_Supplied records_
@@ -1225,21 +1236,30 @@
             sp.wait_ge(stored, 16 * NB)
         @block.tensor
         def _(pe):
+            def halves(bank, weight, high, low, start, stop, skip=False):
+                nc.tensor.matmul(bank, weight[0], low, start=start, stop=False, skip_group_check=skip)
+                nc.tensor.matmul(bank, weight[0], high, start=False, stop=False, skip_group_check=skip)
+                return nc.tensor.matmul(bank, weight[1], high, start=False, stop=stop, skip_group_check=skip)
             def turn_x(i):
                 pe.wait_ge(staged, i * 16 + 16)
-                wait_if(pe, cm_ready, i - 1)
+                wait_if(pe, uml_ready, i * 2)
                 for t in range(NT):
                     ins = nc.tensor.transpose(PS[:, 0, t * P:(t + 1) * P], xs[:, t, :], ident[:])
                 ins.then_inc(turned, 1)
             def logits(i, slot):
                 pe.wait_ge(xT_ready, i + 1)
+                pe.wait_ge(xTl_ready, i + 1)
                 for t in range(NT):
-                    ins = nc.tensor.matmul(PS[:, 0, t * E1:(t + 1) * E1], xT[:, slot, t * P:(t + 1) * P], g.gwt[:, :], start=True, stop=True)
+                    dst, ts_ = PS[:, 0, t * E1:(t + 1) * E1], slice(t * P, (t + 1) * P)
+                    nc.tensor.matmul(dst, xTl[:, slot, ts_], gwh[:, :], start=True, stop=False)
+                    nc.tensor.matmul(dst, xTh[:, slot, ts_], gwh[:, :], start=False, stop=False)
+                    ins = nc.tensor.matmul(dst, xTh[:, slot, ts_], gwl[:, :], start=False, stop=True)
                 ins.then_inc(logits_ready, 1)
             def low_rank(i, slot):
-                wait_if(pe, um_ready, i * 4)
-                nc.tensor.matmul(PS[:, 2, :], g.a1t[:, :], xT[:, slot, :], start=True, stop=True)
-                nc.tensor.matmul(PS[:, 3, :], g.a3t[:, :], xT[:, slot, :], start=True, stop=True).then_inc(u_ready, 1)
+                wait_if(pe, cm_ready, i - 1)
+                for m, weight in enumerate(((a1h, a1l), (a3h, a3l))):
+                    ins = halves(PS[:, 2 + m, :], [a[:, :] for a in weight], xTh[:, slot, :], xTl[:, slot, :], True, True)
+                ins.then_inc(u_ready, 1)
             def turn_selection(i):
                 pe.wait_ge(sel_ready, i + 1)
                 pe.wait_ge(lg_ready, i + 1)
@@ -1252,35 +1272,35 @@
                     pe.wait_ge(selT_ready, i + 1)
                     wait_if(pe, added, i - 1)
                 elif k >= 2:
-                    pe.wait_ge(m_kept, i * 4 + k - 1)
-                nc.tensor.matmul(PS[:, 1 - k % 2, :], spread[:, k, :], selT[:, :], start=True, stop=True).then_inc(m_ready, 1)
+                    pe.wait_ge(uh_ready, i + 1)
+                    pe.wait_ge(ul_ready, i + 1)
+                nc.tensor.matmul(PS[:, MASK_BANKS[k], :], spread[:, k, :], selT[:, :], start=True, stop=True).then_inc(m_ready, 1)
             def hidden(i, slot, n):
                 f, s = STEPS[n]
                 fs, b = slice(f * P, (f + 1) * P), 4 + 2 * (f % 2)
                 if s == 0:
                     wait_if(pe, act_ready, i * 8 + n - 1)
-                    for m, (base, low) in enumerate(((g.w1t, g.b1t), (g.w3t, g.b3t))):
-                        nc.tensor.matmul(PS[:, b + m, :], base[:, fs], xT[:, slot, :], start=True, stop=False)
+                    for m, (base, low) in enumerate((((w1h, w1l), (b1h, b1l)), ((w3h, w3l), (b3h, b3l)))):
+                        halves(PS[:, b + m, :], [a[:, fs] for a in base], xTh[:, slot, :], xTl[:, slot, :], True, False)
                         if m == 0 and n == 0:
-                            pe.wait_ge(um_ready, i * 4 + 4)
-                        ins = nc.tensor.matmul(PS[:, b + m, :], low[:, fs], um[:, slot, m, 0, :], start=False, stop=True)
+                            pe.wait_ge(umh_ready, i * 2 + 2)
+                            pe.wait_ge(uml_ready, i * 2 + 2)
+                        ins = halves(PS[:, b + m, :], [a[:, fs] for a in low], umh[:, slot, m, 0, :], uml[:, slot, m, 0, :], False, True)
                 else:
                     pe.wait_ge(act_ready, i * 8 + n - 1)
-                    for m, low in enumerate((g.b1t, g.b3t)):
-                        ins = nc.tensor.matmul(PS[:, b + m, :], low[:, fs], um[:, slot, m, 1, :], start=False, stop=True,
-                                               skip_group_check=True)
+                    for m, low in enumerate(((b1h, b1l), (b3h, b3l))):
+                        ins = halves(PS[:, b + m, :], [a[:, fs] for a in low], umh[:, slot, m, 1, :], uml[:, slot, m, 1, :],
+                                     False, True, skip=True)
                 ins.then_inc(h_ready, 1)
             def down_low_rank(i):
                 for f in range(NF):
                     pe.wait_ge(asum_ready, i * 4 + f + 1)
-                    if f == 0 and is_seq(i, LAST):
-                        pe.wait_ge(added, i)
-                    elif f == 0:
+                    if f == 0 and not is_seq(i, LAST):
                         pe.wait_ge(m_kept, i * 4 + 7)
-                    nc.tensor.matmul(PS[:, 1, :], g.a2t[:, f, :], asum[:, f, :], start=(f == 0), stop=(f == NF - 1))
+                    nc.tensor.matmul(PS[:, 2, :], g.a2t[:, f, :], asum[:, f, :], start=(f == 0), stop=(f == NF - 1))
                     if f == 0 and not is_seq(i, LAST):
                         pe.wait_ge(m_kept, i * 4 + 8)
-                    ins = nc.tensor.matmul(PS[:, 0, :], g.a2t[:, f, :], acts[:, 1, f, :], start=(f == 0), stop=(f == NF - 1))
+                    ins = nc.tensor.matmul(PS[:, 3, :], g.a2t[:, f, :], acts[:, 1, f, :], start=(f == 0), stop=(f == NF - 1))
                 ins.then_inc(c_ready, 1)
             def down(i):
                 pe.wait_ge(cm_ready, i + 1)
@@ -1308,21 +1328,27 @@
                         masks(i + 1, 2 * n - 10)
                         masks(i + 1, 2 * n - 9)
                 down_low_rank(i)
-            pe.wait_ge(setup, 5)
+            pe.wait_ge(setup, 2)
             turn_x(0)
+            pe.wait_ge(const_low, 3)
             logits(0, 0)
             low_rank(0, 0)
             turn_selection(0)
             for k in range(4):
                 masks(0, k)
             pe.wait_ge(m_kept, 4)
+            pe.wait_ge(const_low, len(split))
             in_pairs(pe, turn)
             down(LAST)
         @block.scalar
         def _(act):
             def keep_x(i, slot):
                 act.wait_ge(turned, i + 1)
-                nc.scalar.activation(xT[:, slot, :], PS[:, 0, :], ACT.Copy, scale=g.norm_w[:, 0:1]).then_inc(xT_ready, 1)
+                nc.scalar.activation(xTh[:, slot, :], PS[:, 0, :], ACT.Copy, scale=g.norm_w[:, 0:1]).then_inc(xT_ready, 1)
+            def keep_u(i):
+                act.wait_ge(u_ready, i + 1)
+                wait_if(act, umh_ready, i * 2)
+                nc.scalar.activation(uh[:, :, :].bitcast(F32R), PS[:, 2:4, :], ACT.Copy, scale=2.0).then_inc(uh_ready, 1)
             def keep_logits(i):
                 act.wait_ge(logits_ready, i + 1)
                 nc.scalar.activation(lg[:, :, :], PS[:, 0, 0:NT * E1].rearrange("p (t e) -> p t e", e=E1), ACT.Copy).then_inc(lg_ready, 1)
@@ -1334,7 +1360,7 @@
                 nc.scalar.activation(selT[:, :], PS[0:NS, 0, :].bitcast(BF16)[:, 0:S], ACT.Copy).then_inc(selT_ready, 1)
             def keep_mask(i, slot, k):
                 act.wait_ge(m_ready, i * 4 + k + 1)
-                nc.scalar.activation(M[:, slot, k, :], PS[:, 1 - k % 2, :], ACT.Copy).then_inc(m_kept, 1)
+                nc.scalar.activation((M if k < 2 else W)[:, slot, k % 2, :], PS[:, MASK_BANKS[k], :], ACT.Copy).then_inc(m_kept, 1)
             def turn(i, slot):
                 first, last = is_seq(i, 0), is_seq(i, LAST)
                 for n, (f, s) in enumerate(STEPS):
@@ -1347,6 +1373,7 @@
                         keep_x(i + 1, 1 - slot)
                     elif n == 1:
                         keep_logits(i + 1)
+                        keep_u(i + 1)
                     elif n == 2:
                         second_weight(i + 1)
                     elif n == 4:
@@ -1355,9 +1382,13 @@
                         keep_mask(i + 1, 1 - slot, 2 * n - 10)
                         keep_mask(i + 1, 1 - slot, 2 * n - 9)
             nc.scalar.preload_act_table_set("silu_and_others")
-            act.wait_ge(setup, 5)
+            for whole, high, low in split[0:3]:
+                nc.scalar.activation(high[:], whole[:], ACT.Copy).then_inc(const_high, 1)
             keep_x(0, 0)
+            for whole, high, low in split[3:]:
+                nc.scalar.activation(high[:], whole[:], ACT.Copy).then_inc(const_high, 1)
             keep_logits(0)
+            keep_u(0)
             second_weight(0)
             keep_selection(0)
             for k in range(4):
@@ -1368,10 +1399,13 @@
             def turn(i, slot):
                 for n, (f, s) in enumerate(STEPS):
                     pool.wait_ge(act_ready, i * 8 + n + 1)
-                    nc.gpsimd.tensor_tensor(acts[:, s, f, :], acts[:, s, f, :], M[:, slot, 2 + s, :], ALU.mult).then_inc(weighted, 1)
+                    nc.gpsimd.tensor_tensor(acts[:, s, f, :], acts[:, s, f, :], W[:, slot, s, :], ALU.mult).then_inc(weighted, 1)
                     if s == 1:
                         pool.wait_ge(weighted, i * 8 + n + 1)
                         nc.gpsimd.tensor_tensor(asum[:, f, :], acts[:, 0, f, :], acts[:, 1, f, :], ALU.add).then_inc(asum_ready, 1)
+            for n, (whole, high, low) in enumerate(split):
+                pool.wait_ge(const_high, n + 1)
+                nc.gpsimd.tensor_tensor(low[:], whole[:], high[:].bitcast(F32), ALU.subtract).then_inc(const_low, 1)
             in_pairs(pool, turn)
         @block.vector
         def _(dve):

_Task requirements_
Which lines in the data hold the string "bitcast"? Copy each of them.

_The answer_
+                nc.scalar.activation(uh[:, :, :].bitcast(F32R), PS[:, 2:4, :], ACT.Copy, scale=2.0).then_inc(uh_ready, 1)
                 nc.scalar.activation(selT[:, :], PS[0:NS, 0, :].bitcast(BF16)[:, 0:S], ACT.Copy).then_inc(selT_ready, 1)
+                nc.gpsimd.tensor_tensor(low[:], whole[:], high[:].bitcast(F32), ALU.subtract).then_inc(const_low, 1)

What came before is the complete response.